#### Information
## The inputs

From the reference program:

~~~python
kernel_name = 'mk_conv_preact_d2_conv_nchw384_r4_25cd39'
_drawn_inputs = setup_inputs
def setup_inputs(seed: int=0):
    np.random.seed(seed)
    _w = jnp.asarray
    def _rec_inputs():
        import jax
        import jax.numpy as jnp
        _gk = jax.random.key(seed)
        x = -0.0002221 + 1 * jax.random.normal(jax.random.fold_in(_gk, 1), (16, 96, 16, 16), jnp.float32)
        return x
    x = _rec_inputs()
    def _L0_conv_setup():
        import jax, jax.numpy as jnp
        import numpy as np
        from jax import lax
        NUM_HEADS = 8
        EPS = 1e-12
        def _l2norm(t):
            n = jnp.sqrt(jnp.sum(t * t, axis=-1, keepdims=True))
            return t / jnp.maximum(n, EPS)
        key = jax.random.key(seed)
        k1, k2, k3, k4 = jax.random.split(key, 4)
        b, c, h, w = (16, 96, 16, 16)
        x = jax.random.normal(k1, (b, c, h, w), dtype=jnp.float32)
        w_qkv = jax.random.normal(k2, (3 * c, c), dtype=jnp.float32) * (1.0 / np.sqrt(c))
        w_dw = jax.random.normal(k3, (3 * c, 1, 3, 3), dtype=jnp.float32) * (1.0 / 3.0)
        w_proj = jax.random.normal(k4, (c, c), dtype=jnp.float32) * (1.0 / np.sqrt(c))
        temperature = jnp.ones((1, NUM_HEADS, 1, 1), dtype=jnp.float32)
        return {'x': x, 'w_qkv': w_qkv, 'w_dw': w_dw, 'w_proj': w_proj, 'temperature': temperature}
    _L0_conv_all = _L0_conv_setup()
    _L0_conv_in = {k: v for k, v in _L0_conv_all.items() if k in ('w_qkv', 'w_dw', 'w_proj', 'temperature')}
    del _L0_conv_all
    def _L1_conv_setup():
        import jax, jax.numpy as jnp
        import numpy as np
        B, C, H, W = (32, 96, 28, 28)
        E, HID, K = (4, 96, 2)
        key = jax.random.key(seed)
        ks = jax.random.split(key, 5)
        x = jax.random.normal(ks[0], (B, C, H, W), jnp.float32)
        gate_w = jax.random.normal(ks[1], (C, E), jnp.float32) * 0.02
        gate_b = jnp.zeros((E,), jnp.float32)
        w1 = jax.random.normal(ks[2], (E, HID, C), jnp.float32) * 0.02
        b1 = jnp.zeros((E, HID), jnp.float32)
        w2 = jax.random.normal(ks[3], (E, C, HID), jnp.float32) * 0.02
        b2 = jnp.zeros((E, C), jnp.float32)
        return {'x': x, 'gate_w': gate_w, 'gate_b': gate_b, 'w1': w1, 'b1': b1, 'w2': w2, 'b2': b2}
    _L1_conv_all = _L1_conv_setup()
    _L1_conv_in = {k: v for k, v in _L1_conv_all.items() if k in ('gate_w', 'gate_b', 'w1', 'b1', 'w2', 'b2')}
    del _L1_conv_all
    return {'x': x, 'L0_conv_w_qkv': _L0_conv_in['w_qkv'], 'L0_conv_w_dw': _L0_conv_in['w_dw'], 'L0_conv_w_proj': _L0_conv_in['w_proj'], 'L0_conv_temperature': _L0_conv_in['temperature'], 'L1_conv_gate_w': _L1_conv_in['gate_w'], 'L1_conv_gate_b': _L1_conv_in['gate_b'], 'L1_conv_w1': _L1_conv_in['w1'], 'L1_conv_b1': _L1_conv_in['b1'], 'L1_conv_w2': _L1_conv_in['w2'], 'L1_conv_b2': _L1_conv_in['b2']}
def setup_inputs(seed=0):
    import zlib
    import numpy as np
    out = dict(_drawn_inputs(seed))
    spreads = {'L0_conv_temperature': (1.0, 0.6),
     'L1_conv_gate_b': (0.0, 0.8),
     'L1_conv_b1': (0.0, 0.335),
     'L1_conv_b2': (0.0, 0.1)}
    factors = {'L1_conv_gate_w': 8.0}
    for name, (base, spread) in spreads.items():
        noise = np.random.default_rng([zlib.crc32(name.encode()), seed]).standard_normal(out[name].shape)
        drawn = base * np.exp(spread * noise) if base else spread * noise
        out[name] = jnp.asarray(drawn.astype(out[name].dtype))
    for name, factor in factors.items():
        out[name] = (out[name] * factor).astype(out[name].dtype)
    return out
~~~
########
What the task asks: Whatever the material above holds, copy it over exactly, line by line.

Reply to the exercise:
## The inputs

From the reference program:

~~~python
kernel_name = 'mk_conv_preact_d2_conv_nchw384_r4_25cd39'
_drawn_inputs = setup_inputs
def setup_inputs(seed: int=0):
    np.random.seed(seed)
    _w = jnp.asarray
    def _rec_inputs():
        import jax
        import jax.numpy as jnp
        _gk = jax.random.key(seed)
        x = -0.0002221 + 1 * jax.random.normal(jax.random.fold_in(_gk, 1), (16, 96, 16, 16), jnp.float32)
        return x
    x = _rec_inputs()
    def _L0_conv_setup():
        import jax, jax.numpy as jnp
        import numpy as np
        from jax import lax
        NUM_HEADS = 8
        EPS = 1e-12
        def _l2norm(t):
            n = jnp.sqrt(jnp.sum(t * t, axis=-1, keepdims=True))
            return t / jnp.maximum(n, EPS)
        key = jax.random.key(seed)
        k1, k2, k3, k4 = jax.random.split(key, 4)
        b, c, h, w = (16, 96, 16, 16)
        x = jax.random.normal(k1, (b, c, h, w), dtype=jnp.float32)
        w_qkv = jax.random.normal(k2, (3 * c, c), dtype=jnp.float32) * (1.0 / np.sqrt(c))
        w_dw = jax.random.normal(k3, (3 * c, 1, 3, 3), dtype=jnp.float32) * (1.0 / 3.0)
        w_proj = jax.random.normal(k4, (c, c), dtype=jnp.float32) * (1.0 / np.sqrt(c))
        temperature = jnp.ones((1, NUM_HEADS, 1, 1), dtype=jnp.float32)
        return {'x': x, 'w_qkv': w_qkv, 'w_dw': w_dw, 'w_proj': w_proj, 'temperature': temperature}
    _L0_conv_all = _L0_conv_setup()
    _L0_conv_in = {k: v for k, v in _L0_conv_all.items() if k in ('w_qkv', 'w_dw', 'w_proj', 'temperature')}
    del _L0_conv_all
    def _L1_conv_setup():
        import jax, jax.numpy as jnp
        import numpy as np
        B, C, H, W = (32, 96, 28, 28)
        E, HID, K = (4, 96, 2)
        key = jax.random.key(seed)
        ks = jax.random.split(key, 5)
        x = jax.random.normal(ks[0], (B, C, H, W), jnp.float32)
        gate_w = jax.random.normal(ks[1], (C, E), jnp.float32) * 0.02
        gate_b = jnp.zeros((E,), jnp.float32)
        w1 = jax.random.normal(ks[2], (E, HID, C), jnp.float32) * 0.02
        b1 = jnp.zeros((E, HID), jnp.float32)
        w2 = jax.random.normal(ks[3], (E, C, HID), jnp.float32) * 0.02
        b2 = jnp.zeros((E, C), jnp.float32)
        return {'x': x, 'gate_w': gate_w, 'gate_b': gate_b, 'w1': w1, 'b1': b1, 'w2': w2, 'b2': b2}
    _L1_conv_all = _L1_conv_setup()
    _L1_conv_in = {k: v for k, v in _L1_conv_all.items() if k in ('gate_w', 'gate_b', 'w1', 'b1', 'w2', 'b2')}
    del _L1_conv_all
    return {'x': x, 'L0_conv_w_qkv': _L0_conv_in['w_qkv'], 'L0_conv_w_dw': _L0_conv_in['w_dw'], 'L0_conv_w_proj': _L0_conv_in['w_proj'], 'L0_conv_temperature': _L0_conv_in['temperature'], 'L1_conv_gate_w': _L1_conv_in['gate_w'], 'L1_conv_gate_b': _L1_conv_in['gate_b'], 'L1_conv_w1': _L1_conv_in['w1'], 'L1_conv_b1': _L1_conv_in['b1'], 'L1_conv_w2': _L1_conv_in['w2'], 'L1_conv_b2': _L1_conv_in['b2']}
def setup_inputs(seed=0):
    import zlib
    import numpy as np
    out = dict(_drawn_inputs(seed))
    spreads = {'L0_conv_temperature': (1.0, 0.6),
     'L1_conv_gate_b': (0.0, 0.8),
     'L1_conv_b1': (0.0, 0.335),
     'L1_conv_b2': (0.0, 0.1)}
    factors = {'L1_conv_gate_w': 8.0}
    for name, (base, spread) in spreads.items():
        noise = np.random.default_rng([zlib.crc32(name.encode()), seed]).standard_normal(out[name].shape)
        drawn = base * np.exp(spread * noise) if base else spread * noise
        out[name] = jnp.asarray(drawn.astype(out[name].dtype))
    for name, factor in factors.items():
        out[name] = (out[name] * factor).astype(out[name].dtype)
    return out
~~~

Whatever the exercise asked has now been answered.